Von den Forderungen und sonstigen Vermögensgegenständen haben TEUR 0 (Vj.: TEUR 0) eine Restlaufzeit von mehr als einem Jahr. Die Forderungen gegen verbundene Unternehmen betrafen im Vorjahr Forderungen aus Lieferungen und Leistungen. Flüssige Mittel Es liegen flüssige Mitteln in Höhe von TEUR 2.845 (Vj.: TEUR 2.464) vor. Gezeichnetes Kapital Das gezeichnete Kapital in Höhe von EUR 100.000,00 ist vollständig eingezahlt. Rückstellungen Die sonstigen Rückstellungen enthalten im Wesentlichen Beträge für nachlaufende Rechnungen (TERU 840; Vj.: TEUR 0), Gewährleistungsverpflichtungen (TEUR 110; Vj.: TEUR 159), ungewisse Verbindlichkeiten (TEUR 202; Vj.: TEUR 282), für drohende Verluste (TEUR 55; Vj.: TEUR 15), für Jahresabschlusskosten (TEUR 50; Vj.: TEUR 49), für Aufbewahrungspflichten (TEUR 6; Vj.: TEUR 6), sowie für Personalverpflichtungen (TEUR 130; Vj.: TEUR 161).
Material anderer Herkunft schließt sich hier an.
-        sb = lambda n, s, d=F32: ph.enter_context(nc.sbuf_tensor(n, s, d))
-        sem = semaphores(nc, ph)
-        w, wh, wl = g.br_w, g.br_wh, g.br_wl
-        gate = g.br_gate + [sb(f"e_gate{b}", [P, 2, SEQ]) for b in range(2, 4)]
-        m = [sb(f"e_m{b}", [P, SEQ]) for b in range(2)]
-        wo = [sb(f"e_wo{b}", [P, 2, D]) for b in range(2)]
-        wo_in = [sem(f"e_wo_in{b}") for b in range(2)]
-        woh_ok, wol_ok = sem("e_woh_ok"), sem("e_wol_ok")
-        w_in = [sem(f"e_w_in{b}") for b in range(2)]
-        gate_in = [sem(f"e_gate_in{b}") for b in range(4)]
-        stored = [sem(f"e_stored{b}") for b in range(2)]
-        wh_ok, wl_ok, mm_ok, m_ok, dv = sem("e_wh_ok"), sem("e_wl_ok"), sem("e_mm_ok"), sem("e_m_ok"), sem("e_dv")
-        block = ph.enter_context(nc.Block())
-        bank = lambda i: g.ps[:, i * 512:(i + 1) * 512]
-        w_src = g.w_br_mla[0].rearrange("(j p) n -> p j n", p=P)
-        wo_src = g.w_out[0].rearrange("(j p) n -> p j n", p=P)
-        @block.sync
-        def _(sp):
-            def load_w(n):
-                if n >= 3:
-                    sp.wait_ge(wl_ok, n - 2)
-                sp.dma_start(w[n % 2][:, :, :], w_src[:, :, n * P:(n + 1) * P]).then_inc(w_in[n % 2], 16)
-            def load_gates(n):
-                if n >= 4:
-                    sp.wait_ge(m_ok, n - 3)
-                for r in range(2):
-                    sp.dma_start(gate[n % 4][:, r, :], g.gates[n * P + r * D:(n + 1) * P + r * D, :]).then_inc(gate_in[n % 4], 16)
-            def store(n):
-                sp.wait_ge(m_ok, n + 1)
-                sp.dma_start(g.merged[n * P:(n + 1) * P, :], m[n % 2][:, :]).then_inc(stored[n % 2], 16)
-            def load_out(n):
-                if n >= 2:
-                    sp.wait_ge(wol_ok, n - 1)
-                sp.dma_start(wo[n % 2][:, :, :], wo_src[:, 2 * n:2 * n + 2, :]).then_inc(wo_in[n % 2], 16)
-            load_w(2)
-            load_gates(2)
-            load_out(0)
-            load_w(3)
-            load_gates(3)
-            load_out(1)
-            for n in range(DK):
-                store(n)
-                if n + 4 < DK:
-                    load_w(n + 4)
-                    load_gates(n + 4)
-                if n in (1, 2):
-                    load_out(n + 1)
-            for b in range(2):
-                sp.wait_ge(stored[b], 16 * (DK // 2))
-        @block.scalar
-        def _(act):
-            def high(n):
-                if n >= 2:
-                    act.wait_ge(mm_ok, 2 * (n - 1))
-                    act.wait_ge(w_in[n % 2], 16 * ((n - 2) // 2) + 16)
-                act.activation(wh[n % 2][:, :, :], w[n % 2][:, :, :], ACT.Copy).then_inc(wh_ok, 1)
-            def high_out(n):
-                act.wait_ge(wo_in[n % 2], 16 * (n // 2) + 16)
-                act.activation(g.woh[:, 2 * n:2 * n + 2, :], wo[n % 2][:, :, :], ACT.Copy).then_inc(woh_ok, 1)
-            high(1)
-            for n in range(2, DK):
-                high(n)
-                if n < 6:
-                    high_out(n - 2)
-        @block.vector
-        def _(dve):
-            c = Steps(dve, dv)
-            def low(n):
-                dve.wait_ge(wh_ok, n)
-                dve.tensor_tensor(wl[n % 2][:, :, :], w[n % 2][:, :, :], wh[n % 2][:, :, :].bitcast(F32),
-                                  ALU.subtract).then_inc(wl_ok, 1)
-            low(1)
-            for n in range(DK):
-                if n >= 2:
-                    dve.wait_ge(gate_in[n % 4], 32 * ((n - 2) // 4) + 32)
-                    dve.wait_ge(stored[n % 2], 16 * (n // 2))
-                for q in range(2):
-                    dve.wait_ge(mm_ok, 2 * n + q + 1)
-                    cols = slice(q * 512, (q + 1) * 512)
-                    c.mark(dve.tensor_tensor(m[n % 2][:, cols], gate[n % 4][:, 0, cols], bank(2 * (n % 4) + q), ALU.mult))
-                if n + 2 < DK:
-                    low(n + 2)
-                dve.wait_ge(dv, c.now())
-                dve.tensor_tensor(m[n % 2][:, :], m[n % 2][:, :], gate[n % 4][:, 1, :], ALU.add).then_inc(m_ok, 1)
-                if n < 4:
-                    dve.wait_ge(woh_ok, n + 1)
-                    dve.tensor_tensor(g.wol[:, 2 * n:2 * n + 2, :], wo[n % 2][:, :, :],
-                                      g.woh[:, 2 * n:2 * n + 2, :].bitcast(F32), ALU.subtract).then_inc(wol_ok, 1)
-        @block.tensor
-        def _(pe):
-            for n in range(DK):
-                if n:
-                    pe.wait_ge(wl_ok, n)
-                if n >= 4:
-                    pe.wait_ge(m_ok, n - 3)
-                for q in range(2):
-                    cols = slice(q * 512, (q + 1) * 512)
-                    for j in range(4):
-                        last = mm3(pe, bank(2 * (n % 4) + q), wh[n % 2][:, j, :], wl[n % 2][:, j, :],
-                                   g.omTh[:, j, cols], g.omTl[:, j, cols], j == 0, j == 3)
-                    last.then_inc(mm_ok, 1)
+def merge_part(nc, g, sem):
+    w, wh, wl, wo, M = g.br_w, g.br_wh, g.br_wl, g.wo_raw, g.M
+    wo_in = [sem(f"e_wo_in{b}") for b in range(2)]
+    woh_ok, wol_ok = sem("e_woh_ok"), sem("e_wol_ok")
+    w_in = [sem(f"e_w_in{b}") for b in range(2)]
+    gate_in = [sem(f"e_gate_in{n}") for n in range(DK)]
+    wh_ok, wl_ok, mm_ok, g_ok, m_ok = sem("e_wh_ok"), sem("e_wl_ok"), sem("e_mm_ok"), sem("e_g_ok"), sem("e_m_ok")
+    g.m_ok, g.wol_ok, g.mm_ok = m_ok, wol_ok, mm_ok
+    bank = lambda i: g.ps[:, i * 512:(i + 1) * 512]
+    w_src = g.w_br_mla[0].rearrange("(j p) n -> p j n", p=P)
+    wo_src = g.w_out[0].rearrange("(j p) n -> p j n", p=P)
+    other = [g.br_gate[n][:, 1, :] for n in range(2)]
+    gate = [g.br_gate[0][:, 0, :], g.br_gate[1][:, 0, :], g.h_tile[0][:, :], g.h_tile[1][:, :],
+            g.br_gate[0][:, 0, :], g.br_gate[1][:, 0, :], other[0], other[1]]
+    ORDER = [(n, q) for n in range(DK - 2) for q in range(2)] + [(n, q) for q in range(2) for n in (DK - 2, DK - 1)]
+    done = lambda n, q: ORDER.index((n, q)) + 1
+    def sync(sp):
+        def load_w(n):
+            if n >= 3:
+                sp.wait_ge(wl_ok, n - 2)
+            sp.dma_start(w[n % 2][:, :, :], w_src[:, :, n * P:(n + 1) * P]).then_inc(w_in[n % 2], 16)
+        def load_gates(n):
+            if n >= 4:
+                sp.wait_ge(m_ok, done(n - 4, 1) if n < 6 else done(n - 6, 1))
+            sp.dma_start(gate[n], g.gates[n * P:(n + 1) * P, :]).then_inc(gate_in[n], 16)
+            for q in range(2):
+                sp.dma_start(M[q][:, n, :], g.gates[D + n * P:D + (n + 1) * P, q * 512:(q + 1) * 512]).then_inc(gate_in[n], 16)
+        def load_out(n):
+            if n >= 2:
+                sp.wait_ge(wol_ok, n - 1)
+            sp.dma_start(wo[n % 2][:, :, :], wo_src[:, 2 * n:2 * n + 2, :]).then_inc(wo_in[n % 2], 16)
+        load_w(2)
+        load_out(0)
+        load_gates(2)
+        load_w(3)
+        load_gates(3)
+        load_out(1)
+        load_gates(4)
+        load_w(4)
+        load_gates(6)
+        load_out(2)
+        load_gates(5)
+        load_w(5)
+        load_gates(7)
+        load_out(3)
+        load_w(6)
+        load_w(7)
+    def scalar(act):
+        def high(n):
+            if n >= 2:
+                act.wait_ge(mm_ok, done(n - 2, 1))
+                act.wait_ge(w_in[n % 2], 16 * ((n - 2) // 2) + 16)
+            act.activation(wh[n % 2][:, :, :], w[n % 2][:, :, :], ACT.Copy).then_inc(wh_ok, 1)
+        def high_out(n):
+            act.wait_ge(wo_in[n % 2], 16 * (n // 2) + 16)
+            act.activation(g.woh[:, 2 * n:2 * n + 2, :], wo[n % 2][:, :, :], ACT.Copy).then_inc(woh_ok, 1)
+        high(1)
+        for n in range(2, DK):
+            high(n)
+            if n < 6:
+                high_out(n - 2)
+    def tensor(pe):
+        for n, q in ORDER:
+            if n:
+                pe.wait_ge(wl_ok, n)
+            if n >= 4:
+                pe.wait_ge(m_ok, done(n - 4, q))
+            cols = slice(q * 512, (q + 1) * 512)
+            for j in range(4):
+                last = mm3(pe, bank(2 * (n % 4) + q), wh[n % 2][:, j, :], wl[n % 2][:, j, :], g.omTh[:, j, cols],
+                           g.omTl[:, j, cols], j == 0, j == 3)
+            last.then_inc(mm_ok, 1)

Neben Einzelrisiken werden pauschale Gewährleistungsrückstellungen passiviert. Diese werden in Höhe von 0,25% der gewährleistungspflichtigen Umsatzerlöse der letzten beiden Jahre gebildet. Verbindlichkeiten Die Zusammensetzung der Fälligkeiten ist dem beigefügten Verbindlichkeitenspiegel zu entnehmen.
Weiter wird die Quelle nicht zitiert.